(EXERCISE DIRECTIONS): Please repeat the lines below, exactly and only, from the one that holds "sc = scores + gate_bias" through the one that holds "u = jnp.einsum('th,eih->tei', h, w_up)".

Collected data
Segment Open

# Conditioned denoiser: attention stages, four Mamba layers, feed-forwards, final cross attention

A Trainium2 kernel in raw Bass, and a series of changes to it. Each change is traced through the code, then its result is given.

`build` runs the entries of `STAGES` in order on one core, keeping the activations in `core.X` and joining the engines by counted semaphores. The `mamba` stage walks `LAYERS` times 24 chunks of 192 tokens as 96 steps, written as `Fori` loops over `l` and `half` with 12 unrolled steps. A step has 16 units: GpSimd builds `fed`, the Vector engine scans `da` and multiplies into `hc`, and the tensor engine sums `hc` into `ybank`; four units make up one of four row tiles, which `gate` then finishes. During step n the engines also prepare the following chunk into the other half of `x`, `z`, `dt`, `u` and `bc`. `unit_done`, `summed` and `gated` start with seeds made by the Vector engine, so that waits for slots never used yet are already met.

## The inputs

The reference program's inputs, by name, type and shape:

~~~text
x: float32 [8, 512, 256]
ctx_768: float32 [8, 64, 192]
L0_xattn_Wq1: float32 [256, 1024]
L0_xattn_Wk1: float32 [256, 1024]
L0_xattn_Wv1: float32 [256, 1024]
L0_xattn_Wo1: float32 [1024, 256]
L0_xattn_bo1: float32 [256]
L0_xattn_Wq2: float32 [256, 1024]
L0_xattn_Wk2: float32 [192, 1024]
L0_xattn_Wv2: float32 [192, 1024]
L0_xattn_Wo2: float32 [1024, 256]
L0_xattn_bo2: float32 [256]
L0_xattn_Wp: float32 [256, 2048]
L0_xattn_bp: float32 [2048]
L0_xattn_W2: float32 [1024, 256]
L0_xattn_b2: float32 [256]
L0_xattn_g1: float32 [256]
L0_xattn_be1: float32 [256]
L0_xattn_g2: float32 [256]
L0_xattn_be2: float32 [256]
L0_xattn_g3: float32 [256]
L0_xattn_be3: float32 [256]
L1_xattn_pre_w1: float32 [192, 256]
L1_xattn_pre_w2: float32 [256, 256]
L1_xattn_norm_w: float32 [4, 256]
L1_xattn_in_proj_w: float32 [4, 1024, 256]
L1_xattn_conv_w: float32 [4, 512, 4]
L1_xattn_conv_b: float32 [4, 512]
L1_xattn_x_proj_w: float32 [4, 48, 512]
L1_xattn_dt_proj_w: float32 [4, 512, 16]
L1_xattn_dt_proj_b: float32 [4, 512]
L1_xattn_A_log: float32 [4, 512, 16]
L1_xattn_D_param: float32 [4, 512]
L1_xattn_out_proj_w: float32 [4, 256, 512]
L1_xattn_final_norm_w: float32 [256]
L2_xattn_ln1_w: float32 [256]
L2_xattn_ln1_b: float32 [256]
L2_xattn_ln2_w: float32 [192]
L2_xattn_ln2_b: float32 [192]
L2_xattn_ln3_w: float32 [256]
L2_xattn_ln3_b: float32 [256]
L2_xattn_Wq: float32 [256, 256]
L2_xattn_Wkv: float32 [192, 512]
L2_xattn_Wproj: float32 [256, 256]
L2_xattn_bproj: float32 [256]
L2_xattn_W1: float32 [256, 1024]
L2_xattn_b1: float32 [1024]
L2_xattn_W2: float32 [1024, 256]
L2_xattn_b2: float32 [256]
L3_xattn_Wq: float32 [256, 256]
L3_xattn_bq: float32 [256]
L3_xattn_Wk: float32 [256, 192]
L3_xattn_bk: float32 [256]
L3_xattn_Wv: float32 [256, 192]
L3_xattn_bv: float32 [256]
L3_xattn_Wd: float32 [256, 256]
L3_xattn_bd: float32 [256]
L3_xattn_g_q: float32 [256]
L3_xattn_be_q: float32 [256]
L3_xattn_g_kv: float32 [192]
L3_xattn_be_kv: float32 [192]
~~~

Segment Closed
Segment Open

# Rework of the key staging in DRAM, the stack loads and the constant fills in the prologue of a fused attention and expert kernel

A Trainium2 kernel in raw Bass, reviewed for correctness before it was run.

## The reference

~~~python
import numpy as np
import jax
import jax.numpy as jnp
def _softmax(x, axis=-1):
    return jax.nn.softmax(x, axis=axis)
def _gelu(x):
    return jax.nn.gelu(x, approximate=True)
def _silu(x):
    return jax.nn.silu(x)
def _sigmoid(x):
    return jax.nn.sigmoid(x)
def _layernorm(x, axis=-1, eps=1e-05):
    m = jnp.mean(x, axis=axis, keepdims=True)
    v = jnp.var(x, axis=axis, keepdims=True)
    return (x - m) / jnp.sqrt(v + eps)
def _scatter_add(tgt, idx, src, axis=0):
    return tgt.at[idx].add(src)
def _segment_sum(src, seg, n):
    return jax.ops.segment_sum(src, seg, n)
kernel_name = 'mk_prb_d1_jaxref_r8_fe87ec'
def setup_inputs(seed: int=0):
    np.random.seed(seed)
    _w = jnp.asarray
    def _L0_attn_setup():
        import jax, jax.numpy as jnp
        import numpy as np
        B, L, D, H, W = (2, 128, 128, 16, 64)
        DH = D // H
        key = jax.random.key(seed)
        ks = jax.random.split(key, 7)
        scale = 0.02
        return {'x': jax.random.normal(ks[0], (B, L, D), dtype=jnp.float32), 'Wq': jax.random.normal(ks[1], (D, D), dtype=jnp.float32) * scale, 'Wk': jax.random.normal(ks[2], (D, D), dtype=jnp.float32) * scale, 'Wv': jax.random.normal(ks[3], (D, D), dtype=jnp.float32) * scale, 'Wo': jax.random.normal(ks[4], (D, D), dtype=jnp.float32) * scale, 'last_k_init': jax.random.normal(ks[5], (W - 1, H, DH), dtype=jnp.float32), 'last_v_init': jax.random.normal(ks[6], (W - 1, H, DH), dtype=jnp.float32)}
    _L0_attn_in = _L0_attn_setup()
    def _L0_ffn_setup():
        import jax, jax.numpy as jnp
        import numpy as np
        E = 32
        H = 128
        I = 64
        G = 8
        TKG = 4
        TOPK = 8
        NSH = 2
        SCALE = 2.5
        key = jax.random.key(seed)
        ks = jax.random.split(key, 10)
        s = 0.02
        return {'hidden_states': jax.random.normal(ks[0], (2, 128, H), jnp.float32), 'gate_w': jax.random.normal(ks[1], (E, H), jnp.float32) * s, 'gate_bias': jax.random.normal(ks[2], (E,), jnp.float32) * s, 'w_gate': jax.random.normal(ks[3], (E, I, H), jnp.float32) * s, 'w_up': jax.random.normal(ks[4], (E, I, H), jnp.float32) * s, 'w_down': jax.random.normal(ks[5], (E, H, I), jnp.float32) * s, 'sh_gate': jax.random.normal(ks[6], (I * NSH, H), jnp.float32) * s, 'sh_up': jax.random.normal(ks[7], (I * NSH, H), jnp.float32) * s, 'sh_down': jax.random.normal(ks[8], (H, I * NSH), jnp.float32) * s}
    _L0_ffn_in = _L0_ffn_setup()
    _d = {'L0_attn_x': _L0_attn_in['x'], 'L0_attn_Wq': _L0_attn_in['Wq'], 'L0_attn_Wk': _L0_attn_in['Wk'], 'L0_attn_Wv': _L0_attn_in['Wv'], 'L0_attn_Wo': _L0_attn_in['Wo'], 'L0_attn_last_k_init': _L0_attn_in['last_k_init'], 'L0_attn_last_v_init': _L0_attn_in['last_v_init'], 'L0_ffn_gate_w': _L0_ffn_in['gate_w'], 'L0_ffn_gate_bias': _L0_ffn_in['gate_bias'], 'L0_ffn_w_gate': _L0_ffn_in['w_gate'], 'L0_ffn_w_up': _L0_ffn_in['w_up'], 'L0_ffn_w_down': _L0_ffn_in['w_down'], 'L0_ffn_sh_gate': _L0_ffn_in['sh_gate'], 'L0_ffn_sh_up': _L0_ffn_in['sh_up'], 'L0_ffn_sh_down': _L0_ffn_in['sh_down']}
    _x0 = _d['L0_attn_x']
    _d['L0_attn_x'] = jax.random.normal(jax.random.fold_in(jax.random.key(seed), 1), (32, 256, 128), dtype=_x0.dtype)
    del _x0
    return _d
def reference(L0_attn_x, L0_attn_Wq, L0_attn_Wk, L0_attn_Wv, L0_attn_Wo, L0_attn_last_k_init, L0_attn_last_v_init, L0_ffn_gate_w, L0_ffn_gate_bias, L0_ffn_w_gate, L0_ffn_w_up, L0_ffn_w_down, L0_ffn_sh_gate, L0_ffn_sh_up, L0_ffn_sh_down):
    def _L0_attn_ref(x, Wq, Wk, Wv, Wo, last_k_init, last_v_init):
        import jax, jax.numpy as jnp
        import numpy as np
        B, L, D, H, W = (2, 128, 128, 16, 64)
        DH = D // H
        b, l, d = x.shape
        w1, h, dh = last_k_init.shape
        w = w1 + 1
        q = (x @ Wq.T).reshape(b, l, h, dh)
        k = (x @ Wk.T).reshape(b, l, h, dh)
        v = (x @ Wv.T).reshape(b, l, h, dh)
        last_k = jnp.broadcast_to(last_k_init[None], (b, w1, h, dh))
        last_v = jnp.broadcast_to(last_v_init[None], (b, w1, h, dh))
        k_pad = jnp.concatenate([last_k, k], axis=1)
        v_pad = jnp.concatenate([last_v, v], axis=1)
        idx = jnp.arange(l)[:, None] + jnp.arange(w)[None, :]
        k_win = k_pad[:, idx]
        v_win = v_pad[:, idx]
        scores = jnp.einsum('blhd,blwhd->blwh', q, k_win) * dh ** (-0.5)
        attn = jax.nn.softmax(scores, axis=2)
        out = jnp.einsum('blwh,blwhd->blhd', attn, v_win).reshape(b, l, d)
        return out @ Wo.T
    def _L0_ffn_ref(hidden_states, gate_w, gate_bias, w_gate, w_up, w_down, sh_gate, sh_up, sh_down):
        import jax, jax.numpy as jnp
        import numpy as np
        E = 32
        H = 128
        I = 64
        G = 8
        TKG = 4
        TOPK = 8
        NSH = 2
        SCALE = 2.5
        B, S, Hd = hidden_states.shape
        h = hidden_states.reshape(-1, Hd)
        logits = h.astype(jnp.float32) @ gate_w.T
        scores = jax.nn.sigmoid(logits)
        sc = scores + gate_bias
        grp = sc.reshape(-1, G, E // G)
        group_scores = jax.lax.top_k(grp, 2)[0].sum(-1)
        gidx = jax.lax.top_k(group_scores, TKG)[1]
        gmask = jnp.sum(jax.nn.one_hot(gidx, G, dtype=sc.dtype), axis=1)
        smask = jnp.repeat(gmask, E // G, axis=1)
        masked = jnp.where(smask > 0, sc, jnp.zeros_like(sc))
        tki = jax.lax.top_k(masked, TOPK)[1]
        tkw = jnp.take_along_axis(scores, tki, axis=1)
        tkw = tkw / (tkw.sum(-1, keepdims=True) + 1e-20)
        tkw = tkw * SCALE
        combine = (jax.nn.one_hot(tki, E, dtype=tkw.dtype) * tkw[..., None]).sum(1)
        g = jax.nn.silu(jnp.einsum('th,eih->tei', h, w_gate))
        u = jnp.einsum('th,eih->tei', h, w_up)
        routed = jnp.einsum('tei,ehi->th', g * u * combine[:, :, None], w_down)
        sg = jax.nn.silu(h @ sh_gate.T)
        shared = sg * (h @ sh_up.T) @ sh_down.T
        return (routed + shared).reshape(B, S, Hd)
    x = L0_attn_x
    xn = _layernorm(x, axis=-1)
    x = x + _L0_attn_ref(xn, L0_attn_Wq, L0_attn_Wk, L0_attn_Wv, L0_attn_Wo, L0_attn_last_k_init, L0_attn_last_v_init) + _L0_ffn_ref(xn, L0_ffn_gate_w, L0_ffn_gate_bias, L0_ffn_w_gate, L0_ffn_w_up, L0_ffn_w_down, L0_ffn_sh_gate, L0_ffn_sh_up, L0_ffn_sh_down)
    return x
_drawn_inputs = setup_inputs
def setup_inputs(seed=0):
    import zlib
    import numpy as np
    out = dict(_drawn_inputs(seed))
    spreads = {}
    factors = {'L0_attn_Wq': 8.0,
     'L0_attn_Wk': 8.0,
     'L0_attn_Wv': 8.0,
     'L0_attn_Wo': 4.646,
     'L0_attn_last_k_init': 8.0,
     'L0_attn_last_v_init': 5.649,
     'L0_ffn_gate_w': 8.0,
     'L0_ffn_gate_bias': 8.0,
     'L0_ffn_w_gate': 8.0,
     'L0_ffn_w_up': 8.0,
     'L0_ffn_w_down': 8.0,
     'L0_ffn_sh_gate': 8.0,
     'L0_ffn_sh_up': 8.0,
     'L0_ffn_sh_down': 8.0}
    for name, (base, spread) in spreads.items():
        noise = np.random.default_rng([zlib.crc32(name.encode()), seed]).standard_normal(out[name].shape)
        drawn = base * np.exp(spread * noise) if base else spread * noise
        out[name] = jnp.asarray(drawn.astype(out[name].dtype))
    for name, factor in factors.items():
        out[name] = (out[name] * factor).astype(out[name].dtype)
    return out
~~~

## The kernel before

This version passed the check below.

Segment Closed

(FINAL ANSWER):
        sc = scores + gate_bias
        grp = sc.reshape(-1, G, E // G)
        group_scores = jax.lax.top_k(grp, 2)[0].sum(-1)
        gidx = jax.lax.top_k(group_scores, TKG)[1]
        gmask = jnp.sum(jax.nn.one_hot(gidx, G, dtype=sc.dtype), axis=1)
        smask = jnp.repeat(gmask, E // G, axis=1)
        masked = jnp.where(smask > 0, sc, jnp.zeros_like(sc))
        tki = jax.lax.top_k(masked, TOPK)[1]
        tkw = jnp.take_along_axis(scores, tki, axis=1)
        tkw = tkw / (tkw.sum(-1, keepdims=True) + 1e-20)
        tkw = tkw * SCALE
        combine = (jax.nn.one_hot(tki, E, dtype=tkw.dtype) * tkw[..., None]).sum(1)
        g = jax.nn.silu(jnp.einsum('th,eih->tei', h, w_gate))
        u = jnp.einsum('th,eih->tei', h, w_up)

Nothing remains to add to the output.